## YOUR INSTRUCTIONS
Where the string "together" shows up in a line of the records, copy that line.

## MATERIAL FOR THIS TASK
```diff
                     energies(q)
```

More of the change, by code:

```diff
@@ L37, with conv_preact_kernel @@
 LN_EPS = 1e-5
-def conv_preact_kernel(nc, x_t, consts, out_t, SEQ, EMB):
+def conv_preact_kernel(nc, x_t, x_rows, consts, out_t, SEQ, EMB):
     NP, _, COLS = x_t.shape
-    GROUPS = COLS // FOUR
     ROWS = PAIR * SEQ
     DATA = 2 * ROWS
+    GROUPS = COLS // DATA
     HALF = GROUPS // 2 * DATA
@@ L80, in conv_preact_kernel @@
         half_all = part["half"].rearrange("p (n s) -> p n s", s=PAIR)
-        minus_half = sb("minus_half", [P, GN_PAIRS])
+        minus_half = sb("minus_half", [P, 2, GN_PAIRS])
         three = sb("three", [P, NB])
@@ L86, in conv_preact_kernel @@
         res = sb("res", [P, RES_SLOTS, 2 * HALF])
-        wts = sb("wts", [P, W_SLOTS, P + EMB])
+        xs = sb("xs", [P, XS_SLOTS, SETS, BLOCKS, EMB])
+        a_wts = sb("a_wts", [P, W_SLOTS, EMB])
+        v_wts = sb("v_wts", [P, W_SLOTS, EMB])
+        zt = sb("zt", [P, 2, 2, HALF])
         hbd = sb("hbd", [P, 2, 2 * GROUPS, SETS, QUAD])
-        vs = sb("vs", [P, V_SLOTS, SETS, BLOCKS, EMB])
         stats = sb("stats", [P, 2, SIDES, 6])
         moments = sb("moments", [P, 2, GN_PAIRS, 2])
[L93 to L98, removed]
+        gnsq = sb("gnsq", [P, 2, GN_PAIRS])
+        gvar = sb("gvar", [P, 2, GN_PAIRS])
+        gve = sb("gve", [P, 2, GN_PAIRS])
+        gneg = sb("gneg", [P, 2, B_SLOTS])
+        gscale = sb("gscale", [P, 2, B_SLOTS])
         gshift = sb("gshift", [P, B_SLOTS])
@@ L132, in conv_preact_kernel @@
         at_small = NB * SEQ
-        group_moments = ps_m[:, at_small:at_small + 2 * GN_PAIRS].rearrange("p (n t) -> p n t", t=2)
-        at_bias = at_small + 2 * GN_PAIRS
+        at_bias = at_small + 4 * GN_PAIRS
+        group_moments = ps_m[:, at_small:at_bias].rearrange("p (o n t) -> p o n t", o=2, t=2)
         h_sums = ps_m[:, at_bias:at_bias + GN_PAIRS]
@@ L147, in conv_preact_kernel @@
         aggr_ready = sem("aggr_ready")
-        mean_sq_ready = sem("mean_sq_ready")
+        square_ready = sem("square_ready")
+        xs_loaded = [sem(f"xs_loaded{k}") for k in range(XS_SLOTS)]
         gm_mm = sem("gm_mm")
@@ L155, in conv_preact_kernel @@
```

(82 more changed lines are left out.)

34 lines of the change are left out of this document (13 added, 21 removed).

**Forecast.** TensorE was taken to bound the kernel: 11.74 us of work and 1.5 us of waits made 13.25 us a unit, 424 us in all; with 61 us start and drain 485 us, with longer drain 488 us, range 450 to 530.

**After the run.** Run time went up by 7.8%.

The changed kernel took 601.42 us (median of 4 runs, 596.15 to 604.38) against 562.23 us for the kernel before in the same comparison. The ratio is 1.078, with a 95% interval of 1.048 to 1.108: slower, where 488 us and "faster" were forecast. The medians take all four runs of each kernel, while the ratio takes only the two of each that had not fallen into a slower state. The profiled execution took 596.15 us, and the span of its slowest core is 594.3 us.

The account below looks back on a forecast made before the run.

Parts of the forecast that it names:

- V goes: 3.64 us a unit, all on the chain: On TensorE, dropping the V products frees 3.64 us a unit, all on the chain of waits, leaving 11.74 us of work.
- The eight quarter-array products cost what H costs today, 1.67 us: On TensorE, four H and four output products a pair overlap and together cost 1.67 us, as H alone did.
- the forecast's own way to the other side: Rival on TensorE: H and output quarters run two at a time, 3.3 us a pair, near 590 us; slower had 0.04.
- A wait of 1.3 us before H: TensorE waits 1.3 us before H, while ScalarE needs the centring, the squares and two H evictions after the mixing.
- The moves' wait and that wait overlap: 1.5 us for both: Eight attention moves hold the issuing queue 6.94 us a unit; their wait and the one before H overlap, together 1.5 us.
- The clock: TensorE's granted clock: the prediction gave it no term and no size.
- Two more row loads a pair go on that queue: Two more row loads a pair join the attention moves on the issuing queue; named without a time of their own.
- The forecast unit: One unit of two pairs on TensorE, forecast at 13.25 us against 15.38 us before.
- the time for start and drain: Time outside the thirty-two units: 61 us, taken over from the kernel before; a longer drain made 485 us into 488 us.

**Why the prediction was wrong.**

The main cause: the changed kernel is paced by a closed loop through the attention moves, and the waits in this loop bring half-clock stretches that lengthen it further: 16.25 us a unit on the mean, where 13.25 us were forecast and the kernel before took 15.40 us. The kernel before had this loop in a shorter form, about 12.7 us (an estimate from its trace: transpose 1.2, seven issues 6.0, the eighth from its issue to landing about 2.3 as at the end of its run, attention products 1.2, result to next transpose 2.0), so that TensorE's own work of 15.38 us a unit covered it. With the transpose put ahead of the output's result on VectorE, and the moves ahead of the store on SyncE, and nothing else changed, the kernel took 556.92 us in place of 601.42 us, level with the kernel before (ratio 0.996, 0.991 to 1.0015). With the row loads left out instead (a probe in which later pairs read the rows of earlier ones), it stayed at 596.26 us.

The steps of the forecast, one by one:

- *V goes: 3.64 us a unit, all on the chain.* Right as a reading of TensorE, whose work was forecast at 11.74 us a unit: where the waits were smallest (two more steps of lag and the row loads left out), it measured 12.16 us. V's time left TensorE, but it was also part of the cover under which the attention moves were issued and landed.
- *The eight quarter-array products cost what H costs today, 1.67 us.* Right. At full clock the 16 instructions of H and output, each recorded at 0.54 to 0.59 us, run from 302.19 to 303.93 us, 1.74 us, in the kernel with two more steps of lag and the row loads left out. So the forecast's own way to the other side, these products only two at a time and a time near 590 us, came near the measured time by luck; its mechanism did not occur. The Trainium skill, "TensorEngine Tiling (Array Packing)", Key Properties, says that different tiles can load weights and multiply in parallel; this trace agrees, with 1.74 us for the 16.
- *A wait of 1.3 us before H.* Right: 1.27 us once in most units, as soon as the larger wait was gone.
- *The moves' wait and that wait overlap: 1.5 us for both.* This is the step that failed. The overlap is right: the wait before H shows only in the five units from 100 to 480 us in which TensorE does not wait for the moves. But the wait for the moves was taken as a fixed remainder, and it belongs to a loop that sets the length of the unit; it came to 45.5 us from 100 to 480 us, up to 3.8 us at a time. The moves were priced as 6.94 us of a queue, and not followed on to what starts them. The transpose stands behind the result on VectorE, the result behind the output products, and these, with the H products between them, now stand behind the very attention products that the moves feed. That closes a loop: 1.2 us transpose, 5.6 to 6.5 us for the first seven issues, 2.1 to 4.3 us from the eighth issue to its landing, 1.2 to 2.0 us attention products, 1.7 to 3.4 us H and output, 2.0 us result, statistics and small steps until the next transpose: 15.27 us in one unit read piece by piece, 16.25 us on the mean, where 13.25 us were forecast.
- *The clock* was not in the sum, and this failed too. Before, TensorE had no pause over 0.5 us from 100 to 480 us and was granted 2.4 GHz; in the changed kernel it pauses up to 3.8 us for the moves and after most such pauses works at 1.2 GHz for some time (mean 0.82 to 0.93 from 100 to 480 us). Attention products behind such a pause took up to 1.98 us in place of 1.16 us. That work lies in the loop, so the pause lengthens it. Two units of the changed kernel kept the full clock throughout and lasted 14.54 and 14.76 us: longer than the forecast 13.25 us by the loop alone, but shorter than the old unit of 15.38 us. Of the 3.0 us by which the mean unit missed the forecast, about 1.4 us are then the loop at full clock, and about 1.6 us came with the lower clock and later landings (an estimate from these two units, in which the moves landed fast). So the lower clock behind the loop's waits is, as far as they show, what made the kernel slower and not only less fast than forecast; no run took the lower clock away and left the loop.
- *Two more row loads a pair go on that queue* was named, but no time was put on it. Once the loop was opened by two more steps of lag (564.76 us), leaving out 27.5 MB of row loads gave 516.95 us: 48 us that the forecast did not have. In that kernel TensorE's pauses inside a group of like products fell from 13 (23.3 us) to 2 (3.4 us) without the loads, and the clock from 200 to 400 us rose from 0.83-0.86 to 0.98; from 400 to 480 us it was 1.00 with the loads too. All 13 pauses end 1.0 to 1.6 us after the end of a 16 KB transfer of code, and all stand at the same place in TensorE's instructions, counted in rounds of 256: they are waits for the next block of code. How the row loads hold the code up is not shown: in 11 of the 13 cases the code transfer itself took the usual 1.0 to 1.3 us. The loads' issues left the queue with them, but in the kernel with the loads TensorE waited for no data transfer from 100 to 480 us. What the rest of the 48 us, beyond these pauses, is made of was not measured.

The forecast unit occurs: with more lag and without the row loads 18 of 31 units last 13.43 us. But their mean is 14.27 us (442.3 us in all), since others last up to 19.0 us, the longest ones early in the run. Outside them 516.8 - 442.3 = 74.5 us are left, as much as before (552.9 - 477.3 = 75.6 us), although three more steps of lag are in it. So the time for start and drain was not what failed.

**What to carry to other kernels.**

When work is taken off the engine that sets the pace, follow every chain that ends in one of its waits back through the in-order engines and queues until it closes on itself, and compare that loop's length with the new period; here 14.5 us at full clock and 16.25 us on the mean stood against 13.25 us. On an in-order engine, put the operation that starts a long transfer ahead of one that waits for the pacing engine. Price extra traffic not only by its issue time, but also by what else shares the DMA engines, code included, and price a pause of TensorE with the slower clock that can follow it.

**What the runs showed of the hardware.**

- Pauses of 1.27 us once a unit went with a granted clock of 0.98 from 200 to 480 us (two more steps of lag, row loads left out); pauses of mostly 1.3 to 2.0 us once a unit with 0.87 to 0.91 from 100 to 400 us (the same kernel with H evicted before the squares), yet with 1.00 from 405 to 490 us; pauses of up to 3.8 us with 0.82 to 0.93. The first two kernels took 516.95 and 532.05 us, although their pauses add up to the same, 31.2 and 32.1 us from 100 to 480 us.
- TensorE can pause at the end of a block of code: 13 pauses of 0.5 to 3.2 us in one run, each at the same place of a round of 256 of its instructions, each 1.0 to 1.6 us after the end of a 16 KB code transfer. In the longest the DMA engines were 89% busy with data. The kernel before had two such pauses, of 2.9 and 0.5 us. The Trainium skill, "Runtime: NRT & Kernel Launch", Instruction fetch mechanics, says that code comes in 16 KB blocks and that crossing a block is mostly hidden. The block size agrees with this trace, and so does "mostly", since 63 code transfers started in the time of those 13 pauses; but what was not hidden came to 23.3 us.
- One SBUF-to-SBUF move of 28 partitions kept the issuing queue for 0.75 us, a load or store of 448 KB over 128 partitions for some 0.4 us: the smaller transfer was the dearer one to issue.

## RESULT BELOW
- The eight quarter-array products cost what H costs today, 1.67 us: On TensorE, four H and four output products a pair overlap and together cost 1.67 us, as H alone did.
- The moves' wait and that wait overlap: 1.5 us for both: Eight attention moves hold the issuing queue 6.94 us a unit; their wait and the one before H overlap, together 1.5 us.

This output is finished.